##### TASK DATA #####
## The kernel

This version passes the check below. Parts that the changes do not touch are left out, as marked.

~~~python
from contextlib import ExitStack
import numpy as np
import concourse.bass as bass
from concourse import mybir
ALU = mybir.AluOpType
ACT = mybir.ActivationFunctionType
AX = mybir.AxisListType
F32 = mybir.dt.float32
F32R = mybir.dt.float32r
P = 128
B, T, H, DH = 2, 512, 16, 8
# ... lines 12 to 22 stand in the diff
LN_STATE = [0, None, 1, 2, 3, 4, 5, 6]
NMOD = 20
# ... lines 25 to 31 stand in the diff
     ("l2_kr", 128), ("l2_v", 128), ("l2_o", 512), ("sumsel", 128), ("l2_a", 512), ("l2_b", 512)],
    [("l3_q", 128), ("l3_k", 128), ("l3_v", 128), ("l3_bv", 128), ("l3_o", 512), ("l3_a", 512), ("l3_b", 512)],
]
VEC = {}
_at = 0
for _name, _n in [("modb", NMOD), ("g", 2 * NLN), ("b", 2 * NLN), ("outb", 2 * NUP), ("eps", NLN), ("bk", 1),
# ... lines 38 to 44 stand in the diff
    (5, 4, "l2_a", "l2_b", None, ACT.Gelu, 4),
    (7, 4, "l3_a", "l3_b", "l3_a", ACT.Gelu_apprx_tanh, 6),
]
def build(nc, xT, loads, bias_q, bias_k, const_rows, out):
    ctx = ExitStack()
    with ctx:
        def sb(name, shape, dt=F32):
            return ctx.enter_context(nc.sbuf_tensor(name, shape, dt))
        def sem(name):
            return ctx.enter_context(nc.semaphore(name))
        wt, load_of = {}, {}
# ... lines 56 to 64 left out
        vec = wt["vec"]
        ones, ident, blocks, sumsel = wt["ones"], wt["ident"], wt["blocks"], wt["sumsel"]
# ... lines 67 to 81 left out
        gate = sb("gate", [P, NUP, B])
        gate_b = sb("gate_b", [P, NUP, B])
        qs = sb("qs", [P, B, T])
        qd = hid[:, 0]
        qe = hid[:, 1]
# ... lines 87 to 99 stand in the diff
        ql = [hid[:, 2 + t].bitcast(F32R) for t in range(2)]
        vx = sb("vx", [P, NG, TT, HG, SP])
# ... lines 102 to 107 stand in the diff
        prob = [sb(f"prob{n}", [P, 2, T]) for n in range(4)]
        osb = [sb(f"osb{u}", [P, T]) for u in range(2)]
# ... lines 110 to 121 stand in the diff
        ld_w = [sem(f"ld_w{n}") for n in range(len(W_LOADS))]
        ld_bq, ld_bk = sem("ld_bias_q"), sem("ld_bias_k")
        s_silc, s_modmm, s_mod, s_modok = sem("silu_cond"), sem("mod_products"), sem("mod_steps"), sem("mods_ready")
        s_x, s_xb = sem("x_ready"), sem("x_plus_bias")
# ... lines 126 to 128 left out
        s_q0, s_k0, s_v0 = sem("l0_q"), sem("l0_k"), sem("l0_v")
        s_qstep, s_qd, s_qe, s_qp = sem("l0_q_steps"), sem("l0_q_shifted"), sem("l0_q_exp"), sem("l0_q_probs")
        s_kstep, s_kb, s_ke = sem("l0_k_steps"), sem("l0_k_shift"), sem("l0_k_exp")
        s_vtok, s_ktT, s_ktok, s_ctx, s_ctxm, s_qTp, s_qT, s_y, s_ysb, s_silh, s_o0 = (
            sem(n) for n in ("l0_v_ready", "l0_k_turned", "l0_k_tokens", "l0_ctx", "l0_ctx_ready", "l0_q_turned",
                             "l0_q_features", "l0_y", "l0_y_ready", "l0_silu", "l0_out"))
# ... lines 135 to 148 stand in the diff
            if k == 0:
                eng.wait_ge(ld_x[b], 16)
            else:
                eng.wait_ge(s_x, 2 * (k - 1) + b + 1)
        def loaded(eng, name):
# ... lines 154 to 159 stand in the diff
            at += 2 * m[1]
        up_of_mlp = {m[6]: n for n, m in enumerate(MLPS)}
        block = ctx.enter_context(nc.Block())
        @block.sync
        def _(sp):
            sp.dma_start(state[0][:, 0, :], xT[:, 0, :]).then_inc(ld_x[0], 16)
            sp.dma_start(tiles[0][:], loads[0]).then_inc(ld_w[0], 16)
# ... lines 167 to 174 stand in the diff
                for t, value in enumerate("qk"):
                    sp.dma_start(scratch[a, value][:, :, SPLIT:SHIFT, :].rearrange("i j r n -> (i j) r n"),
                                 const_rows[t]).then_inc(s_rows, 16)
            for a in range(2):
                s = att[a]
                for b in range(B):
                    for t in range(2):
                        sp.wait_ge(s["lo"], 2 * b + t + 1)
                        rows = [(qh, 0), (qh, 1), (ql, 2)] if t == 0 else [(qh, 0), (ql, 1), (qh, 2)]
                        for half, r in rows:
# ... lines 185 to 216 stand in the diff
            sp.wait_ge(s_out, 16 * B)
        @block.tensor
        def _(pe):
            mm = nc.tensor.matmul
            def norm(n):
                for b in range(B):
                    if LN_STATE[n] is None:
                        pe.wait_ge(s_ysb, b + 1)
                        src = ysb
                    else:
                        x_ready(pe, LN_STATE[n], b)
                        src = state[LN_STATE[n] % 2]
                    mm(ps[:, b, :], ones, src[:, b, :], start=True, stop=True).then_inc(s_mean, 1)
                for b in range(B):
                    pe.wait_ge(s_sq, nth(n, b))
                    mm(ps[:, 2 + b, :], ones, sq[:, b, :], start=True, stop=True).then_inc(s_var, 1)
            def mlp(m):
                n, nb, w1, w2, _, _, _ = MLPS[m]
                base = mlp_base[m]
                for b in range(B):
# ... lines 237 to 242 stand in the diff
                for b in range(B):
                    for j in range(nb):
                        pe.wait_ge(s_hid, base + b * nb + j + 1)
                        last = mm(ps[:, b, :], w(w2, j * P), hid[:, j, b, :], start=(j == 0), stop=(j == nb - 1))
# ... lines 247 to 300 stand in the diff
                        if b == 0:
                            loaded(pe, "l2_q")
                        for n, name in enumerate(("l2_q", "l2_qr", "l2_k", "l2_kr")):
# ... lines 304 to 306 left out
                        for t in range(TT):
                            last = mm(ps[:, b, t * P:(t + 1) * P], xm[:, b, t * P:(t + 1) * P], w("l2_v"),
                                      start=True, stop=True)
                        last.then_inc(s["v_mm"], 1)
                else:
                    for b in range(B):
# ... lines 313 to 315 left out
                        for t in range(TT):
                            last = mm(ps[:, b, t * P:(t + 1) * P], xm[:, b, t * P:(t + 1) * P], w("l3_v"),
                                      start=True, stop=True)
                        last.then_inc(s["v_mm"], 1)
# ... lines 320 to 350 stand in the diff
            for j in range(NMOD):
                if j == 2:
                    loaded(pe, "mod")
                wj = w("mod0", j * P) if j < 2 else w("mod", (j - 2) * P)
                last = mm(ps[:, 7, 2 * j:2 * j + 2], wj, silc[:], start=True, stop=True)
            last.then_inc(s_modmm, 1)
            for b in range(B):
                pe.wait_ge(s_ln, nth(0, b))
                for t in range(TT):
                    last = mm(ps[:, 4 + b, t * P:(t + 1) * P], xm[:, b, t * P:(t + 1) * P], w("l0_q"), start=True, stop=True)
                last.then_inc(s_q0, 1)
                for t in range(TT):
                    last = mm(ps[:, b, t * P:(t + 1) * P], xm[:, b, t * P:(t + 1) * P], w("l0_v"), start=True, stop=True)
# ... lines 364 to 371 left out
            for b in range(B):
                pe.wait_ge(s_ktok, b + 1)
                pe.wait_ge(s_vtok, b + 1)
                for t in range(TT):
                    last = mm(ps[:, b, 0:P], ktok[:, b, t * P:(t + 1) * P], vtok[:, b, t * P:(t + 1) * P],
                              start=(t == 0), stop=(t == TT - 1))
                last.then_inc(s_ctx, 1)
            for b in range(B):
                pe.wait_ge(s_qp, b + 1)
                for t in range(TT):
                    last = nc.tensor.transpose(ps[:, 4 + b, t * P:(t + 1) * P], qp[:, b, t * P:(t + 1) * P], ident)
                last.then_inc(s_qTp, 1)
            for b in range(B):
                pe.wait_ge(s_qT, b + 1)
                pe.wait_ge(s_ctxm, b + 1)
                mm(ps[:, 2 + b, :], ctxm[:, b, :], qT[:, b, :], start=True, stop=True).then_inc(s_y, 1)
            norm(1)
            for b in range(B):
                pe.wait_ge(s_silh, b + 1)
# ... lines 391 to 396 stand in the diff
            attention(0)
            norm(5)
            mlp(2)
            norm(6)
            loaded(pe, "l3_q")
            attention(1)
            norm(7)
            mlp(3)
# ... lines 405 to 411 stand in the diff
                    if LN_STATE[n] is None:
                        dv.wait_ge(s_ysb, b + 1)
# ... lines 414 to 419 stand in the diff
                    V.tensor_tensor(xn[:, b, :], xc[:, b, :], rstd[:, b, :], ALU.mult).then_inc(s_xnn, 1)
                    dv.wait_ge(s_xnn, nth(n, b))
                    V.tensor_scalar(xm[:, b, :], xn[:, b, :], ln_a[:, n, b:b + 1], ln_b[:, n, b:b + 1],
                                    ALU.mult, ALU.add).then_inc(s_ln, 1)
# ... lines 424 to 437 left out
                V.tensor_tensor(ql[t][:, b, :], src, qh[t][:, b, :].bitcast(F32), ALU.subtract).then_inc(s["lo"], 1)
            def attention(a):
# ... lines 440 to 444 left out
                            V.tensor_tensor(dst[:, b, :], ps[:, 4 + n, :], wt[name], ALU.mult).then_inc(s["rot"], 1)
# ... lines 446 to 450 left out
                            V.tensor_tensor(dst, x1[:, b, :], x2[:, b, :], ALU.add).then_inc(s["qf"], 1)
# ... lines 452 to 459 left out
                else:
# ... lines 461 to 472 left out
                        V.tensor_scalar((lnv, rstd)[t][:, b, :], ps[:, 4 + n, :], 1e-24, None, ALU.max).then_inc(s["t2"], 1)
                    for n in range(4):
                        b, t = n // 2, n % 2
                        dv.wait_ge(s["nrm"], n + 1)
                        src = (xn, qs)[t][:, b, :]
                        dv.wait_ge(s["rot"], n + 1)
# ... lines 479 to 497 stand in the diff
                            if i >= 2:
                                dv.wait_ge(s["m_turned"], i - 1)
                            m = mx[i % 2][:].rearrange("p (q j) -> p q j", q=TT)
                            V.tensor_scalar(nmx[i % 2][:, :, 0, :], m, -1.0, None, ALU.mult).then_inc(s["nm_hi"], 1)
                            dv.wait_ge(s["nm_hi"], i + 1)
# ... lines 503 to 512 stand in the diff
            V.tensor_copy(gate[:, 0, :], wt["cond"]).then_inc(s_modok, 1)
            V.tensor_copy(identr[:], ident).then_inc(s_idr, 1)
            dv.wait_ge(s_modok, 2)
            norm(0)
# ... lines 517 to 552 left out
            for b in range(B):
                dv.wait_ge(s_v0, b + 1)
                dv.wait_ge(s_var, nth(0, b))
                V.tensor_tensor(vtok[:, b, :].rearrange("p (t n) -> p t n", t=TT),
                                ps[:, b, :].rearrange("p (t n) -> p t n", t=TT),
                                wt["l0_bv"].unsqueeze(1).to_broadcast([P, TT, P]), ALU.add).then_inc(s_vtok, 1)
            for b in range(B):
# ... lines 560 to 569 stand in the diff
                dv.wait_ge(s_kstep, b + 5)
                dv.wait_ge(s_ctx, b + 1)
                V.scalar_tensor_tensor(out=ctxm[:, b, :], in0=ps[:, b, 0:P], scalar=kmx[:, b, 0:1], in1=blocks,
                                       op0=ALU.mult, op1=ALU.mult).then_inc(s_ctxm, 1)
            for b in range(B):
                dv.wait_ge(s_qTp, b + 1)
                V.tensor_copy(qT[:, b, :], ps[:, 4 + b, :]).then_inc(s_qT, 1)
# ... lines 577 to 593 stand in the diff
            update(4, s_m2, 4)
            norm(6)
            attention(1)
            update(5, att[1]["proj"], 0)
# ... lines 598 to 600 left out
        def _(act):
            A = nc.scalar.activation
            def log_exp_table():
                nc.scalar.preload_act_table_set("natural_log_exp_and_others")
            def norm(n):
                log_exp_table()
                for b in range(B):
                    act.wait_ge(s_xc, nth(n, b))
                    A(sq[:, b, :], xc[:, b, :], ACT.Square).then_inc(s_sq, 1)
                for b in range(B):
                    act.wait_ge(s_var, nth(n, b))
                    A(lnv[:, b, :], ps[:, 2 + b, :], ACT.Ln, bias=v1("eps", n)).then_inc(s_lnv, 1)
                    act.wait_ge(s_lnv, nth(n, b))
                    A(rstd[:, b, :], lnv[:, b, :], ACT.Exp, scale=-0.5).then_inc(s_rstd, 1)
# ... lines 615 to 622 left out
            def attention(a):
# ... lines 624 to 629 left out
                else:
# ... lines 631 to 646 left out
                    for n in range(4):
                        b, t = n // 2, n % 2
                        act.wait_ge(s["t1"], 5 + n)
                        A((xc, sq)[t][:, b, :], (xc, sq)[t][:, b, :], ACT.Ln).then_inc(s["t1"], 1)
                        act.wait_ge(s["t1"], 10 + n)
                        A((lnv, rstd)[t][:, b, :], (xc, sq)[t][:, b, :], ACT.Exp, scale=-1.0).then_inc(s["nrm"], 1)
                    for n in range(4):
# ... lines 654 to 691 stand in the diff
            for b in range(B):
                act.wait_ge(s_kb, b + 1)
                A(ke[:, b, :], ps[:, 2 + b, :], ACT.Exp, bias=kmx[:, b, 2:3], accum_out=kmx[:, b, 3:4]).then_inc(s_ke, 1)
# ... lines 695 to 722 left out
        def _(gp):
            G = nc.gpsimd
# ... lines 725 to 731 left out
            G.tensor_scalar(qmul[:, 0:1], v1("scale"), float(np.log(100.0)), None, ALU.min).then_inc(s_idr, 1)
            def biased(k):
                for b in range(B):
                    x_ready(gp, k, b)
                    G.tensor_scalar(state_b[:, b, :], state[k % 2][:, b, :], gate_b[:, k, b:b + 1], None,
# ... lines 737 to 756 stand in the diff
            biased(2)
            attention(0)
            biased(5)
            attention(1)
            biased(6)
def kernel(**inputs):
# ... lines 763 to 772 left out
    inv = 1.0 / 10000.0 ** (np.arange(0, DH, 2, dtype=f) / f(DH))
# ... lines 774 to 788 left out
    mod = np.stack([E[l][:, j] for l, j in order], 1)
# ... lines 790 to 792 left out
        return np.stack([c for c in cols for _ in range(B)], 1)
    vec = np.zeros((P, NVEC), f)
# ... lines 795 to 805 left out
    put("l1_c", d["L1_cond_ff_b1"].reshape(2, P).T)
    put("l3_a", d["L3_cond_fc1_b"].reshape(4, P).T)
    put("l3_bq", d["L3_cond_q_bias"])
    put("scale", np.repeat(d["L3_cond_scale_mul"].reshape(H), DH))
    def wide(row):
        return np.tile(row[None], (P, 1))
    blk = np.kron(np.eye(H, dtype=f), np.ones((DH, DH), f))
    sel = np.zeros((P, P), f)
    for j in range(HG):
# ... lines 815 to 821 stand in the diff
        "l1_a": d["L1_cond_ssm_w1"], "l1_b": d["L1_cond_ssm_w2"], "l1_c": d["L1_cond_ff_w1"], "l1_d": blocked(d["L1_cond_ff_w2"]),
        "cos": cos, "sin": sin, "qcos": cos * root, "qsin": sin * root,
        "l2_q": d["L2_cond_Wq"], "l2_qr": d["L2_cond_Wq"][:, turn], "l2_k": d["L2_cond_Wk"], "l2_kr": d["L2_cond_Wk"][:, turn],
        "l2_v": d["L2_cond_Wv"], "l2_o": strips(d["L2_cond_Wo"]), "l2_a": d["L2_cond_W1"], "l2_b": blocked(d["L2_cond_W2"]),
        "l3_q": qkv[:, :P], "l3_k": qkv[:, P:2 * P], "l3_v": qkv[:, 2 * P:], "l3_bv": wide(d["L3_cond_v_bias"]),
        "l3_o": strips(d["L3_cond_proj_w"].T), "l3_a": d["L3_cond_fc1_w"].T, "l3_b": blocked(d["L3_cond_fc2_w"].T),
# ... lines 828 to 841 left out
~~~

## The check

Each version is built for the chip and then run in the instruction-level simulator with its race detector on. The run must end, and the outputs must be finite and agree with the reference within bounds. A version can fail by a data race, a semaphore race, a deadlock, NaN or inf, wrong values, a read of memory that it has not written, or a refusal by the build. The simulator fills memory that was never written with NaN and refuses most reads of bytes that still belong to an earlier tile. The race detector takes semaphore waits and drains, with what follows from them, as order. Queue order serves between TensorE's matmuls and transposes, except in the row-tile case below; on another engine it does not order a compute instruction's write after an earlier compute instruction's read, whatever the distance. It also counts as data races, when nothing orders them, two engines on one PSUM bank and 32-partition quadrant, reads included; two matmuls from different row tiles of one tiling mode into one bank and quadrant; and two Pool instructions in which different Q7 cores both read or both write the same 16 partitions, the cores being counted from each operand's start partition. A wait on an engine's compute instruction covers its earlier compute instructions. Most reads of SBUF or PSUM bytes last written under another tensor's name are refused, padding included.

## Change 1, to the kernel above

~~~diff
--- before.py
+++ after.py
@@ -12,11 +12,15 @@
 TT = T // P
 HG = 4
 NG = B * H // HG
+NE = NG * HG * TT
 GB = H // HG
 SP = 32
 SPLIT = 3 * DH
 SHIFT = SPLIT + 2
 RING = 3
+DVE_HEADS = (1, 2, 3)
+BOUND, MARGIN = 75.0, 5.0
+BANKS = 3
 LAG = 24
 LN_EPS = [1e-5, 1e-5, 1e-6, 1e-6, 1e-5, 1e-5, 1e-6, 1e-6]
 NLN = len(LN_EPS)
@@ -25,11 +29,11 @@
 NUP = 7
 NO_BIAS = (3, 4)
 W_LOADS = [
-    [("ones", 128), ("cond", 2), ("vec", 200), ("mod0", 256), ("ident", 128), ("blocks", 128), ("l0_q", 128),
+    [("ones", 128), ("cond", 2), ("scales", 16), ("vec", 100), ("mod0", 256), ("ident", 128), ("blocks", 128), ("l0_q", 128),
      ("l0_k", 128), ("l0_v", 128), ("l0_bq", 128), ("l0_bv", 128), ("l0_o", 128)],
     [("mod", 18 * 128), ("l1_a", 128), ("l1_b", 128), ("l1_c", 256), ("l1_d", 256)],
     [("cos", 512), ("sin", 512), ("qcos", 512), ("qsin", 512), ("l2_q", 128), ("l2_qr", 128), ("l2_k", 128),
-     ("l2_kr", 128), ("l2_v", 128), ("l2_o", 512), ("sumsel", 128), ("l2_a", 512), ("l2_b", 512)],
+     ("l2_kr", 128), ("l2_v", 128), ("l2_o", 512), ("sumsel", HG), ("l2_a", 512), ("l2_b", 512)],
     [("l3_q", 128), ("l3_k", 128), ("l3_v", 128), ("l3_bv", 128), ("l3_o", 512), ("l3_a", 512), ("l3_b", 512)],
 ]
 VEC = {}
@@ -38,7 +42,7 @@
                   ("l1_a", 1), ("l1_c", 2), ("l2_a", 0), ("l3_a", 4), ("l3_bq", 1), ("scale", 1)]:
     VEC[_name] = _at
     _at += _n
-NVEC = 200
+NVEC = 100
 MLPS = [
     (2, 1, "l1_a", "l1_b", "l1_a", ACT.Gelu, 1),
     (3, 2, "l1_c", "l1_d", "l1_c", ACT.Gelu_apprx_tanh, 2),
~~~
#####
##### TASK DATA #####
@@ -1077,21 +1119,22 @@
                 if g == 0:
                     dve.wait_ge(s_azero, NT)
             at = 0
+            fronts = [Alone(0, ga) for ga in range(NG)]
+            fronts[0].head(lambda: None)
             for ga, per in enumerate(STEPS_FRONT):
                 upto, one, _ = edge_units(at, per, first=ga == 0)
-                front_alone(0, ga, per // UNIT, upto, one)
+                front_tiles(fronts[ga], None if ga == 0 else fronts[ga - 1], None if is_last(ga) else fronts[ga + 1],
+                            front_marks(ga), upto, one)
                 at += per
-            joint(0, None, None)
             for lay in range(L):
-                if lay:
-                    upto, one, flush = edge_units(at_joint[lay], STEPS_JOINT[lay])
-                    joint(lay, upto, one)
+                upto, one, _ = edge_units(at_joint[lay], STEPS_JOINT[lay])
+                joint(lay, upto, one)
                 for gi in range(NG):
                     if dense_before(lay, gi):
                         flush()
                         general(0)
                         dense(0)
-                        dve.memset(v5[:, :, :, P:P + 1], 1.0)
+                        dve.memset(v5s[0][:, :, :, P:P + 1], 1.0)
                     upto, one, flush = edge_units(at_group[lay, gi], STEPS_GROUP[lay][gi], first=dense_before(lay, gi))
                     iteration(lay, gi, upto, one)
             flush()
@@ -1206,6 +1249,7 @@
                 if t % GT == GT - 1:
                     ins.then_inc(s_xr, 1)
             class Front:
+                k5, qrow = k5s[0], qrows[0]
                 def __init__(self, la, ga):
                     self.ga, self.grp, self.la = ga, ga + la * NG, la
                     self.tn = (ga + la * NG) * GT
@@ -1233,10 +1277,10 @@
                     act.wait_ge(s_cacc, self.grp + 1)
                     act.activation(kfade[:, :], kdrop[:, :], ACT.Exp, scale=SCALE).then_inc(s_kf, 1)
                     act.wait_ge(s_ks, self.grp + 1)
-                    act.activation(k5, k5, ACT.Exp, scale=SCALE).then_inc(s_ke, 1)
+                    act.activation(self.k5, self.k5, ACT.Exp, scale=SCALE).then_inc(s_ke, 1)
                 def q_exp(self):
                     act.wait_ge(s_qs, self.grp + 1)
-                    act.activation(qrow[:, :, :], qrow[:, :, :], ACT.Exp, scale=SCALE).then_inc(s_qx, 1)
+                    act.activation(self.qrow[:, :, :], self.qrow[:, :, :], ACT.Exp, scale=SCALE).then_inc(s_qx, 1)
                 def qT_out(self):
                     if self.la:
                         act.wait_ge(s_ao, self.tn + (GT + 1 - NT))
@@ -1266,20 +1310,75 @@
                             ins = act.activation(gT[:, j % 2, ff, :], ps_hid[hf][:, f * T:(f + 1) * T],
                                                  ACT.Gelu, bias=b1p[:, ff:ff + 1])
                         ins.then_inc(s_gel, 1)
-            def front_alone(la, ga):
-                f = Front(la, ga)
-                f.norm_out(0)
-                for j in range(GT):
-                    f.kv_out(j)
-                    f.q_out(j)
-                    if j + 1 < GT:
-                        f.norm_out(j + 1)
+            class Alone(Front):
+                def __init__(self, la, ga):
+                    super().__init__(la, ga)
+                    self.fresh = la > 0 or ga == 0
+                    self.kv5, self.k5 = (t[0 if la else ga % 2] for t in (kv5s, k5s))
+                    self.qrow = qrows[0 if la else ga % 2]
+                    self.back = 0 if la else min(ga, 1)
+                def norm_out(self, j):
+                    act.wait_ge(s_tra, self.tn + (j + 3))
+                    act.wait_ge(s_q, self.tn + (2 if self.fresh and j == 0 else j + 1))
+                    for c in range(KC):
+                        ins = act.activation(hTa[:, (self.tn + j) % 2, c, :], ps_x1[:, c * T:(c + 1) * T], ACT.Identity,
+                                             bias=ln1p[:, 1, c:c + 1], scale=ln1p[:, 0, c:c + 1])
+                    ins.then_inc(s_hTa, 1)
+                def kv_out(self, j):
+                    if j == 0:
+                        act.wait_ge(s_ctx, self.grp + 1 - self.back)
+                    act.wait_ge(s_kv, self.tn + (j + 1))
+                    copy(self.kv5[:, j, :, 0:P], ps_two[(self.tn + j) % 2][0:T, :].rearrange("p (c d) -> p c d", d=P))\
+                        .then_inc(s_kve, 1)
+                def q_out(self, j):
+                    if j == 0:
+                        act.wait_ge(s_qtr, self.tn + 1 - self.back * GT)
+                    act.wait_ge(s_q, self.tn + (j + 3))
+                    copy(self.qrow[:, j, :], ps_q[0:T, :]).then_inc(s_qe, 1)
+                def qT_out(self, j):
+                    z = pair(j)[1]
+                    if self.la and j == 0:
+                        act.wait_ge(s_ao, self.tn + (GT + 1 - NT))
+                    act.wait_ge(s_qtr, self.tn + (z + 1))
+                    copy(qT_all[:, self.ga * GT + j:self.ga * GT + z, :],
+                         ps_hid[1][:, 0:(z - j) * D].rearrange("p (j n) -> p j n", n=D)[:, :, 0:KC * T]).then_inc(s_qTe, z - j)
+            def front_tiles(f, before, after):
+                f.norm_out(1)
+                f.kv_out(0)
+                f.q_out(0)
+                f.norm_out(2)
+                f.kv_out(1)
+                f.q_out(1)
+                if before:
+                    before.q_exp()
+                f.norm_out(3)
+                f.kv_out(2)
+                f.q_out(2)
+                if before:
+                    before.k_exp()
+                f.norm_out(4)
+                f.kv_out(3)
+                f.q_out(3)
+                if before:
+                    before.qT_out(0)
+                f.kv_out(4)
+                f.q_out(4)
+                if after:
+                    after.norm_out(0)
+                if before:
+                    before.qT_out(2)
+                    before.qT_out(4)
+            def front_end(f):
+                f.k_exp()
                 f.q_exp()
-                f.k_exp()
#####
WORK INSTRUCTION:
Check each line in the records above for the word "base". Return those that have it.

EXPECTED ANSWER:
                base = mlp_base[m]
                        pe.wait_ge(s_hid, base + b * nb + j + 1)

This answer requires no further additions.